3. Shape matching/arms race

Our workshop participants found it surprising that one of the defining aspects of a viruses success is down to shape – e.g. whether you succumb to a cold or not is down to the ‘lock and key’ connection which needs to happen for the virus to attach to receptors on a cell’s external structure. These physical forms are the most promising area for viruscraft in terms of game mechanics – particularly if we are thinking about physical, tangible interfaces.

As an arms race situation between the host and the virus, our butterfly mimicry game for Cambridge university is a good reference for how a game mechanic can work in this context, as it accelerates evolution over the course of a minute or two as you play.

Given these themes we can now fill out our initial sketch a little with the new scientific information we learnt from the workshop as well as the feedback and ideas. One major addition is to add phylogeny as a kind of racing game in reverse, with time heading backwards so you can see the effects of your virus on a population, and also gives us a way to visualise your virus skipping between species. Like the Inca, we travel backwards into the future, giving us a view on biological history.

The primary game mechanic controlling the species jumping and virus success in general is combining shapes based on receptors on the host cells – this is very roughly shown above, the virus is currently attaching to the spherical receptors and infecting those host populations, if one of the players plugs in the shapes they are holding they will jump across to infect one of the other species too.
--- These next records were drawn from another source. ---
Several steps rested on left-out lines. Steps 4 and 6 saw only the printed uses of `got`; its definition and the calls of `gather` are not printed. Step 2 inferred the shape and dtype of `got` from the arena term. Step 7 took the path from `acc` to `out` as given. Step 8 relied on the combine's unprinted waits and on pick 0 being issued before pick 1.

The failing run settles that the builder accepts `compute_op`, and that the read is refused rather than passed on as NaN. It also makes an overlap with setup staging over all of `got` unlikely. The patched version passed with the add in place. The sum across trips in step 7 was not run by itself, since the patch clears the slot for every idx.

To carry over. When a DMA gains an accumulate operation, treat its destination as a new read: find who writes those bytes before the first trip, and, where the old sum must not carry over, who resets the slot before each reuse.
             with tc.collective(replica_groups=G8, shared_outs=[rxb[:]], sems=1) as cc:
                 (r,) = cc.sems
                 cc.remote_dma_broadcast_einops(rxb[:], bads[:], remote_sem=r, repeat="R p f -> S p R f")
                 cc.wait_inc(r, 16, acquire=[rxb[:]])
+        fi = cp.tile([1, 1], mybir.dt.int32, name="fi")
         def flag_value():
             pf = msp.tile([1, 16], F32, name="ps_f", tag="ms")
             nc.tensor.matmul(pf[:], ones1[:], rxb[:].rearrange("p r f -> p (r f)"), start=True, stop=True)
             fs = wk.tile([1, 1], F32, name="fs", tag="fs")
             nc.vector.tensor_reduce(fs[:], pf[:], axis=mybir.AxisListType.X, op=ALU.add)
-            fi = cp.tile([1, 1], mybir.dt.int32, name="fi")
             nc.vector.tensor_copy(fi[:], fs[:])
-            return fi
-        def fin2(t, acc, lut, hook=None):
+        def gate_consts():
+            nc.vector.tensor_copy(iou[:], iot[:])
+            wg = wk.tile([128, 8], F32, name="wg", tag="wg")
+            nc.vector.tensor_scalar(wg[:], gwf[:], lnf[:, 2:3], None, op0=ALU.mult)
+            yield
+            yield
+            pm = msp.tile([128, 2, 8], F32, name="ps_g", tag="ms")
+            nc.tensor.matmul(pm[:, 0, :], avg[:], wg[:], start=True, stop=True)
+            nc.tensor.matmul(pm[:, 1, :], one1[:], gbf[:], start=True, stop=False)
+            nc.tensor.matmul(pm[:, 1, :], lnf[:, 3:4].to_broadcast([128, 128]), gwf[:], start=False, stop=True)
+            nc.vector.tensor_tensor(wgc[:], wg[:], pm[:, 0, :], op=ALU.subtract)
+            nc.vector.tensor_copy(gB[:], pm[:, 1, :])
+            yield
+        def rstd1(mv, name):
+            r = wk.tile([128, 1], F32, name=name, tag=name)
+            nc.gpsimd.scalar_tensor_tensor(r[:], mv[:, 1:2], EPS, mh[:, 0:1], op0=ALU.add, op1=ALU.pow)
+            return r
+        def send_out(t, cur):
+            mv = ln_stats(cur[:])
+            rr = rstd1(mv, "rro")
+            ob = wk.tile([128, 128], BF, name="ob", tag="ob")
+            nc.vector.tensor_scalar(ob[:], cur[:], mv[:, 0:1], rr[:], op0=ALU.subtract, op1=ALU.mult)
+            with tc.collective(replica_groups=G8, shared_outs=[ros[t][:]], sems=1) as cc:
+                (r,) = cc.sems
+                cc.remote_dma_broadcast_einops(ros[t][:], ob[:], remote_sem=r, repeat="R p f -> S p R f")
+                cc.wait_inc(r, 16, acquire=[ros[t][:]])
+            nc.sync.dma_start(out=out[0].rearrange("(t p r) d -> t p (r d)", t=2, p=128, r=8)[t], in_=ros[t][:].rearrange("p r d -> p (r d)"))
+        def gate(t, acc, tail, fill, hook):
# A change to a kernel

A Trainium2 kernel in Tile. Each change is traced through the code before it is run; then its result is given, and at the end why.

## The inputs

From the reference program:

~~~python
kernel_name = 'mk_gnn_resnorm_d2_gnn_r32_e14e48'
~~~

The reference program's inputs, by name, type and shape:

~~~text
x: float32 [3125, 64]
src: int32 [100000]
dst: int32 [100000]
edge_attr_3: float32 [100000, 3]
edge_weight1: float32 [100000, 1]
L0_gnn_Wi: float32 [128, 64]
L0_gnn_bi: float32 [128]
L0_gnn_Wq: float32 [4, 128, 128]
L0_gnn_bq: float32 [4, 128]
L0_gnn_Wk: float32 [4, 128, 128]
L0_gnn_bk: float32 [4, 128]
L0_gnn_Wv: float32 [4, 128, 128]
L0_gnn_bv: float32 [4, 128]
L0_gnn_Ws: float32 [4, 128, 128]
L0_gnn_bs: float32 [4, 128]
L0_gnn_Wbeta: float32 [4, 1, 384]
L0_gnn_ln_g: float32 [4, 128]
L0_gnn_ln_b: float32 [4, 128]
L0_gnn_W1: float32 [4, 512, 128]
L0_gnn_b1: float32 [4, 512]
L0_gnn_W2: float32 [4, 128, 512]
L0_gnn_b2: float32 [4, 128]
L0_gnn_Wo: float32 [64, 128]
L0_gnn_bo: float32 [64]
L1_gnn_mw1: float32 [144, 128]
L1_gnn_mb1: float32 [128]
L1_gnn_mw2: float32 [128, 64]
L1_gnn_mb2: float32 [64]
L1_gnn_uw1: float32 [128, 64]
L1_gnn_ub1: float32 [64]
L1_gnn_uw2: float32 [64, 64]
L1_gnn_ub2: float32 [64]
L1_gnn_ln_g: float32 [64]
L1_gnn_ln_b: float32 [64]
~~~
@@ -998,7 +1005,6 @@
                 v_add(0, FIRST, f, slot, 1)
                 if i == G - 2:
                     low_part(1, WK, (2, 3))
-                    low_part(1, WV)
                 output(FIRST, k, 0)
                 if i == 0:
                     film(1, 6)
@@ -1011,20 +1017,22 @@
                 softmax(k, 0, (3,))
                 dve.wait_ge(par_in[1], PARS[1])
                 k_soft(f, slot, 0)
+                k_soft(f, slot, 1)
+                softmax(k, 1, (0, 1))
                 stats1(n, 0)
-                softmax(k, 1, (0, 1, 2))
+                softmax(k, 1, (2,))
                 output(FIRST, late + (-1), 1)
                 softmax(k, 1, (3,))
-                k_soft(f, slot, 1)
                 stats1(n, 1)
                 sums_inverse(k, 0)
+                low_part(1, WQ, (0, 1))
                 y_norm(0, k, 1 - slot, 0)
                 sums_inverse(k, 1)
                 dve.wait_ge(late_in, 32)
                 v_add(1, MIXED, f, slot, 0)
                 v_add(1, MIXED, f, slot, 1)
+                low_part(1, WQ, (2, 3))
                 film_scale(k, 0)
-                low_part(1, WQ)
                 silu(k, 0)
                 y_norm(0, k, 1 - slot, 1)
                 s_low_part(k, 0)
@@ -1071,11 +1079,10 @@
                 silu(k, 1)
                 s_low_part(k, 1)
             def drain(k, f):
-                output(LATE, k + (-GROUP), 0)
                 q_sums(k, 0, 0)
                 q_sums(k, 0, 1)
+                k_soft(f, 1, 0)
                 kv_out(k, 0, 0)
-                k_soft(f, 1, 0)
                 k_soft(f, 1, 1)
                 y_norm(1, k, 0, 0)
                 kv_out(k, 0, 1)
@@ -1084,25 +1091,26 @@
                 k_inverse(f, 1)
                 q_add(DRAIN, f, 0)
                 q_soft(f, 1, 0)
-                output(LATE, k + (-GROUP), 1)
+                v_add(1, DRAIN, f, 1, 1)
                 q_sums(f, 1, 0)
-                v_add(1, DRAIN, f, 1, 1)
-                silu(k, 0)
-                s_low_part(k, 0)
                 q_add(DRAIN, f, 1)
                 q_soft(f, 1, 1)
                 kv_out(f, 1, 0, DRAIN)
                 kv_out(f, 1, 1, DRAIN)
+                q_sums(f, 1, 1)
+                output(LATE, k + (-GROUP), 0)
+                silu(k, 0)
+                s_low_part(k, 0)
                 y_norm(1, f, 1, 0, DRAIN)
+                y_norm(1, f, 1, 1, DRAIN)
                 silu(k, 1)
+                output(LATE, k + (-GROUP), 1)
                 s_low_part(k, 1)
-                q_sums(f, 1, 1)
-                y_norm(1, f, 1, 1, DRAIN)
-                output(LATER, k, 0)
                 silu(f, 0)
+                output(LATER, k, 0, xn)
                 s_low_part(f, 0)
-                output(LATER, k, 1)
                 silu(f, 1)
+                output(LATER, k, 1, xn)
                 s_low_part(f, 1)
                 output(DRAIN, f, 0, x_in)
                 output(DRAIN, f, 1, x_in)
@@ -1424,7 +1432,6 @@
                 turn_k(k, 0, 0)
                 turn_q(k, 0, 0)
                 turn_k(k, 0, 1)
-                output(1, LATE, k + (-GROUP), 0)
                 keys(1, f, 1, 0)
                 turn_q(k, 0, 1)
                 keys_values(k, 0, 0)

The precise nature of this needs to be realistic enough that players get the idea that this is actually how things work rather than a metaphor, but schematic and abstract enough that it’s simple enough to understand within a few minutes of play. The other aspect of the shape matching is that the relatedness of host species should be reflected in the receptors in some sensible way (closely related ones should be similar) – so we need a procedural ‘receptor combination generator’ to make matching interesting, with zillions of possible combinations.

Another limitation is that of feasibility with regards to building a tangible interface. Luckily we have a few stepping stones that give us a range in terms of cost and risk. One of the activities from the workshop was building a large virus capsid out of bamboo – which led to a large scale modular origami climbing frame crossed with a dance mat as a grand vision, incorporating feedback consisting of haptics, lighting or projection mapping. In terms of practicalities (and budget) we need to get there a step at a time.

We can start by building a screen based system for manipulating the virus structure and shape matching, as it needs to be able to work in browsers anyway for accessibility – so this is a good place to begin. Once we have this working we can test the game properly and move on to building a smaller scale tangible interface, like in the sketch above – perhaps based on the pattern matrix technology, primarily designed for exhibitions and family groups to play with together.

The underlying model or simulation that is being manipulated is unusual for us in that it does not have to be a scientific research model, so we can design something that is realistic enough for educational purposes but no more. This is the next priority, and we can build on our viruscraft prototypes by having a model based on individuals navigating a mesh of connected nodes that alter to represent dynamic geographical changes (formation of land bridges and islands). The phylogeny chart can then be a separate visualisation of this same process (with references to futuristic driving games such as f-zero and wipeout). Time may run matched to the earth’s time line, so perhaps every day starts at the appearance of mammals and ends with the present day – the world map could match earth, or could be an alien planet. We can have external events to liven the game up, perhaps if you are doing too well your hosts could in impacted by climate change, asteroid strikes or tectonic shifts.